No per-service CPU, memory, or IO metrics are collected. The existing node-exporter systemd collector only provides unit state (active/inactive/failed), socket stats, and timer triggers. While systemd tracks per-unit resource usage via cgroups internally (visible in `systemctl status` and `systemd-cgtop`), this data is not exported to Prometheus.

### Available Solution

The `prometheus-systemd-exporter` package (v0.7.0) is available in nixpkgs with a ready-made NixOS module:

```nix
services.prometheus.exporters.systemd.enable = true;
```

**Options:** `enable`, `port`, `extraFlags`, `user`, `group`

This exporter reads cgroup data and exposes per-unit metrics including:
- CPU seconds consumed per service
- Memory usage per service
- Task/process counts per service
- Restart counts
- IO usage

### Recommendation

Enable on all hosts via the shared `system/` config (same pattern as node-exporter).
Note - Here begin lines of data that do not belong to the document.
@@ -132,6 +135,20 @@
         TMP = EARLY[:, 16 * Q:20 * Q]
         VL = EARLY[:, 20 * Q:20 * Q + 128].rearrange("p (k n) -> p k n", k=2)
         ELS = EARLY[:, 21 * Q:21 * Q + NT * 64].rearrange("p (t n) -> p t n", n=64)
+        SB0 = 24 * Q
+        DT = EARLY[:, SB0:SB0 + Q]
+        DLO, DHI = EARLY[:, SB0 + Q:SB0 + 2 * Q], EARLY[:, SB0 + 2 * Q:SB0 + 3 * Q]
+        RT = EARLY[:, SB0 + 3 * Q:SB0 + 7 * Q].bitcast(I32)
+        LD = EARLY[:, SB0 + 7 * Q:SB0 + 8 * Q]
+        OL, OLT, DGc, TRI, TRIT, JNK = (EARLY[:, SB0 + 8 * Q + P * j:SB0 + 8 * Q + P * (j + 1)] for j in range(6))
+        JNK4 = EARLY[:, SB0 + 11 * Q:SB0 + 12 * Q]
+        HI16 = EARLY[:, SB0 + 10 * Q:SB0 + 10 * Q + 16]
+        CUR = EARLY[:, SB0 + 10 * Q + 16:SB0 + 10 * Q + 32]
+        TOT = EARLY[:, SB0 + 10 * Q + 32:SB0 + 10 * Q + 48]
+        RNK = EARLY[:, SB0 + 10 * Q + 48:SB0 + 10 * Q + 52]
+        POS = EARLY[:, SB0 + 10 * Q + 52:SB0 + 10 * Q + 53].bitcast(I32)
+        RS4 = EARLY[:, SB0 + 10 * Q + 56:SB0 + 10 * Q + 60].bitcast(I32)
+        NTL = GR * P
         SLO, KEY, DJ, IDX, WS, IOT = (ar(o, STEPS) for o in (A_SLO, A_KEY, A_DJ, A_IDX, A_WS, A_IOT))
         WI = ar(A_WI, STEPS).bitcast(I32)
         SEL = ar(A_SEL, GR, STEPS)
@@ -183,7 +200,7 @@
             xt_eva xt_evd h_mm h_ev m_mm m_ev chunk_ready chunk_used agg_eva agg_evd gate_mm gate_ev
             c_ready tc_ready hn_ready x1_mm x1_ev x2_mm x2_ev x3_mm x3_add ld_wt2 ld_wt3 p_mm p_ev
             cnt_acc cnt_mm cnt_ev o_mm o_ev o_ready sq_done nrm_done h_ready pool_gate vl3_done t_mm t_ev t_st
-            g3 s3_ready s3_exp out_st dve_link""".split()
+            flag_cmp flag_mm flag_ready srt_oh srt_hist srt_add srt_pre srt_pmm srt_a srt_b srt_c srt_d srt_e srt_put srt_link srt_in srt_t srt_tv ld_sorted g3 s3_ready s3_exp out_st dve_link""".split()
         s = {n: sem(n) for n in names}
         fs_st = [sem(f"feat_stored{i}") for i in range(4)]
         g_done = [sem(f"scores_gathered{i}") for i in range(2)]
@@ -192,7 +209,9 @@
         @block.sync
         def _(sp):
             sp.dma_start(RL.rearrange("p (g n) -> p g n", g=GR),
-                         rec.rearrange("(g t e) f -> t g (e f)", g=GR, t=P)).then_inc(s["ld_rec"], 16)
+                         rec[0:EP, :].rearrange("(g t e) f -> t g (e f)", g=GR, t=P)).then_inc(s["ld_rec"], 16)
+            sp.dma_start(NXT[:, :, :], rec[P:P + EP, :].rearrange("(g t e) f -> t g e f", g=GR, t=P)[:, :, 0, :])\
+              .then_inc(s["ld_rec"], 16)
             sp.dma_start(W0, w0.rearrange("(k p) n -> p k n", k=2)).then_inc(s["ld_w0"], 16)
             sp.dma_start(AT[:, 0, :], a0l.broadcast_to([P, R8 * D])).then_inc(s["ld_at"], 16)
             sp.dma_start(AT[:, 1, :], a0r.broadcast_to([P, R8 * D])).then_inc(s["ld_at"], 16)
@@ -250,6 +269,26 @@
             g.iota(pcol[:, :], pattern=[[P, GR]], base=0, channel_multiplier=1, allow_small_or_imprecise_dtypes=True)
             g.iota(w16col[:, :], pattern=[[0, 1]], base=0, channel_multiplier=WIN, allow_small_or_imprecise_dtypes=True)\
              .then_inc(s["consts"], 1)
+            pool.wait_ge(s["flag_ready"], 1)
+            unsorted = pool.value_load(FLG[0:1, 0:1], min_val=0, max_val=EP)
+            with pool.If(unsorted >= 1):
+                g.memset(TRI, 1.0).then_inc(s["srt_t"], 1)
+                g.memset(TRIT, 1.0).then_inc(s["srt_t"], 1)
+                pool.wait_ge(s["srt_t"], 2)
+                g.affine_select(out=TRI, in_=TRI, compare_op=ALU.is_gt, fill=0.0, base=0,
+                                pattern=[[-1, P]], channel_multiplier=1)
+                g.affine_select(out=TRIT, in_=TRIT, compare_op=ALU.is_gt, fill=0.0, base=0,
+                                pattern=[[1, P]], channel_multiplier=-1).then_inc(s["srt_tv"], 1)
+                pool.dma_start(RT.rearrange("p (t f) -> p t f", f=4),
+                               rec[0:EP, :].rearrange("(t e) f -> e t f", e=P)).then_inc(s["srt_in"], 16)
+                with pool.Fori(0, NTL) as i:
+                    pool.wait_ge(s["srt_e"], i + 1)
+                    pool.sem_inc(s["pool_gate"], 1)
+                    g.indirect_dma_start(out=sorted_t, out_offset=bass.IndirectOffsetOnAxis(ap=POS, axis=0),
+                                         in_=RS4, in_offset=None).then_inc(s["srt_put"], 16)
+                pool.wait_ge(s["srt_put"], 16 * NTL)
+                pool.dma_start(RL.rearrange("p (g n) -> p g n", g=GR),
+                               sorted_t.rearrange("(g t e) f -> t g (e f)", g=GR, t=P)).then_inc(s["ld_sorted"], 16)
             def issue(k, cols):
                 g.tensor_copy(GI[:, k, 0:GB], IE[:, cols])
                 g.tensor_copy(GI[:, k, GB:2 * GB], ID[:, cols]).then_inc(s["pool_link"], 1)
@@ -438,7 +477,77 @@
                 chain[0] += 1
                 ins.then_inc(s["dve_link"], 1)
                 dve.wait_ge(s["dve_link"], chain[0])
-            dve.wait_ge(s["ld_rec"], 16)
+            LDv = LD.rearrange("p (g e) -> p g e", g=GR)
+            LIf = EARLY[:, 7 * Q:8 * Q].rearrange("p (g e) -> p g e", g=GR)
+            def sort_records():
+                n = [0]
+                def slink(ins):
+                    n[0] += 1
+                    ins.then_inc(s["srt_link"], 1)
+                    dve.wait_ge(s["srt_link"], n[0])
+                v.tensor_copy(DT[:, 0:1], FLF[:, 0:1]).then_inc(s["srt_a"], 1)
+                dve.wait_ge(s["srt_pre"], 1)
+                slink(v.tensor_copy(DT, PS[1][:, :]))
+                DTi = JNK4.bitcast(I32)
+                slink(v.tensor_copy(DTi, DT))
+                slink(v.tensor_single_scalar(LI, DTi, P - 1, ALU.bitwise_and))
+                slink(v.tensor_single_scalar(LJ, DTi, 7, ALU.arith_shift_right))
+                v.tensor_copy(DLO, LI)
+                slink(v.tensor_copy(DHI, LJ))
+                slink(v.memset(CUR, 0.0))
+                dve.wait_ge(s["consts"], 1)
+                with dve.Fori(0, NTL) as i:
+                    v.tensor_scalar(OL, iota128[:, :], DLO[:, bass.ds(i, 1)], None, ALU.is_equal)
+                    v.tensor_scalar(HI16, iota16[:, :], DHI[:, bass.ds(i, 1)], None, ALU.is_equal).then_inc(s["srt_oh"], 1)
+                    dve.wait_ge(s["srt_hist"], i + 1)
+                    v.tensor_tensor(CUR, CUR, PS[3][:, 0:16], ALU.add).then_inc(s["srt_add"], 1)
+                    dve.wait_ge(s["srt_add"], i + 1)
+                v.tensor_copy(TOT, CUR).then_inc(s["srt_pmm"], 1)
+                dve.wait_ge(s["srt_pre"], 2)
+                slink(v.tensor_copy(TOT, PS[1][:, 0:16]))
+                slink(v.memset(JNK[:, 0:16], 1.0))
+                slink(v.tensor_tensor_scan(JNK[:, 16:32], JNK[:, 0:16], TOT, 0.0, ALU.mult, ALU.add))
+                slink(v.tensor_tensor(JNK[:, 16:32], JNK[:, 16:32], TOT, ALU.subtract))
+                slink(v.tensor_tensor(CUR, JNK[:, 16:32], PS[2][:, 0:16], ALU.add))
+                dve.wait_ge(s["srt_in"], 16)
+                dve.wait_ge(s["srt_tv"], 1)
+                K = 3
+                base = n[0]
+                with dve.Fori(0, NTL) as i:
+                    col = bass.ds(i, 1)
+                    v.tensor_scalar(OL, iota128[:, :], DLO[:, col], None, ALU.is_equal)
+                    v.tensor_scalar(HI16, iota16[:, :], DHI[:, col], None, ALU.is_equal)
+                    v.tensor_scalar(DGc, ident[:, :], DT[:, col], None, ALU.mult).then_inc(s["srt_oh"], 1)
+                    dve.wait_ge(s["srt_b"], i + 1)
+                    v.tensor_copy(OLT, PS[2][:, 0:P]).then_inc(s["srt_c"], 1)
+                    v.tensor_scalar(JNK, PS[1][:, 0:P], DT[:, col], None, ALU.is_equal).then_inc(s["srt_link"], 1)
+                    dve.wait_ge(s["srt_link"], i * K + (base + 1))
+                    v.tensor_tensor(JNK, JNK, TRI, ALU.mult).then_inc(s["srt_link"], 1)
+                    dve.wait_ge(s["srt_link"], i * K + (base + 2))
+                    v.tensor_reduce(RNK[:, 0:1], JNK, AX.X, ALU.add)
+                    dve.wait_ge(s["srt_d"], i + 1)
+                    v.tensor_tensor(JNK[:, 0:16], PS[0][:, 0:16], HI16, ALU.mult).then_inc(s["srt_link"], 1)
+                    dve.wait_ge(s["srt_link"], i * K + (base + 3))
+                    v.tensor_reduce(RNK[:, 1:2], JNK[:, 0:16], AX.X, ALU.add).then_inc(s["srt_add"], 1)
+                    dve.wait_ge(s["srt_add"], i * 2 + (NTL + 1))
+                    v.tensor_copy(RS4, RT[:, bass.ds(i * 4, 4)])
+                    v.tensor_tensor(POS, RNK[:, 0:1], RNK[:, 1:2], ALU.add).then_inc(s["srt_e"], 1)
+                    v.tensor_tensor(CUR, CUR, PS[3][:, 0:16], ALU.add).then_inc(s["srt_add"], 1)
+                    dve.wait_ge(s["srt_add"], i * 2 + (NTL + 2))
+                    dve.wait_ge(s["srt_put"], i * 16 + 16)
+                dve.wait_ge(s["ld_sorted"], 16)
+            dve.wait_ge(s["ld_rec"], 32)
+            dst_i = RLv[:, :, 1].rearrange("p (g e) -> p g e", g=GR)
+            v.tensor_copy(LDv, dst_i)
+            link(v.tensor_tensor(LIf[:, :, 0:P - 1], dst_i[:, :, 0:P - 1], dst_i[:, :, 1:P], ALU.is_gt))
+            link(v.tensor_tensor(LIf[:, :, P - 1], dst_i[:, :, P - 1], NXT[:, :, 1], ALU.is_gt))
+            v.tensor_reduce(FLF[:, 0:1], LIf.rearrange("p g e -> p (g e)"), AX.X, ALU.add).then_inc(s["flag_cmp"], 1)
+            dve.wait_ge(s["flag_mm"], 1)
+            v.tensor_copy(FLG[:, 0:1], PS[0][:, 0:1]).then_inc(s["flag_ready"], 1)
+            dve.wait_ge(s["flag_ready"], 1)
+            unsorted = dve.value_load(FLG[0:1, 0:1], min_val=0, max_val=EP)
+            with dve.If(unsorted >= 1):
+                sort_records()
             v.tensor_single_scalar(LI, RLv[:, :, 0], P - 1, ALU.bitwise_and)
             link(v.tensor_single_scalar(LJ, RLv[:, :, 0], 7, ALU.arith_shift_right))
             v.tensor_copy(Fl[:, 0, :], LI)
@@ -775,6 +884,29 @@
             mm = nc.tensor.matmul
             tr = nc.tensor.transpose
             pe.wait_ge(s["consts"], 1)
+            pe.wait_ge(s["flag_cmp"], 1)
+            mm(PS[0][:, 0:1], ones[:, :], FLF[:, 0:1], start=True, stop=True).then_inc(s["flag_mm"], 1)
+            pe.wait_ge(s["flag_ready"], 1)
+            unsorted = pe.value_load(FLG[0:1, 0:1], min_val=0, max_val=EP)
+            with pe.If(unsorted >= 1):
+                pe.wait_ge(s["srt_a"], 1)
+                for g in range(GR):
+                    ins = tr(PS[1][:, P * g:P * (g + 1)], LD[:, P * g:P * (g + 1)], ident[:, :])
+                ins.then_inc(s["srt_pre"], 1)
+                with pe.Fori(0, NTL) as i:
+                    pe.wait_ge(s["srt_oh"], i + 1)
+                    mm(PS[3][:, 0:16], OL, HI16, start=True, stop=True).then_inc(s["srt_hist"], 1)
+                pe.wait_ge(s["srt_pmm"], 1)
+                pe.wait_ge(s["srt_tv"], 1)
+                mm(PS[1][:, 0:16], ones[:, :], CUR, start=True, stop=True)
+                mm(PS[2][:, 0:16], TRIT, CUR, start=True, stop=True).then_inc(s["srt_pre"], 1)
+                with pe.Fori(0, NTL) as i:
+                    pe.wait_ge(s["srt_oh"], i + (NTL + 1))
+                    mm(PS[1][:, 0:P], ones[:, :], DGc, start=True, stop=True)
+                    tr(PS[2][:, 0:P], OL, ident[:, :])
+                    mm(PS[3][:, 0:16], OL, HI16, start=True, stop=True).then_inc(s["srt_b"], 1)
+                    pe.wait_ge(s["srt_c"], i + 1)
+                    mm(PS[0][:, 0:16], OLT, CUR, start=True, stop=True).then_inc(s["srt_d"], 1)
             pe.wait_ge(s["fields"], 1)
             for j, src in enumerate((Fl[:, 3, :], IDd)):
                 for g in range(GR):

Add a corresponding scrape job on monitoring01. This would give visibility into resource consumption per service across the fleet, useful for capacity planning and diagnosing noisy-neighbor issues on shared hosts.

## Suggested Priority

1. **PostgreSQL** - Critical infrastructure, easy to add with existing nixpkgs module
2. **Authelia + LLDAP** - Auth outage affects all proxied services
3. **Unbound exporter** - Ready-to-go NixOS module, just needs enabling
4. **Jellyfin alerts** - Metrics already collected, just needs alert rules
5. **NATS metrics** - Built-in endpoint, just needs a scrape target
6. **Vault/OpenBao** - Native telemetry support
7. **Actions Runner** - Lower priority, basic systemd alert sufficient

## Node-Exporter Targets Currently Down

Noted during audit -- these node-exporter targets are failing:

- `nixos-test1.home.2rjus.net:9100` - no route to host
- `media1.home.2rjus.net:9100` - no route to host
- `ns3.home.2rjus.net:9100` - no route to host
- `ns4.home.2rjus.net:9100` - no route to host

These may be decommissioned or powered-off hosts that should be removed from the scrape config.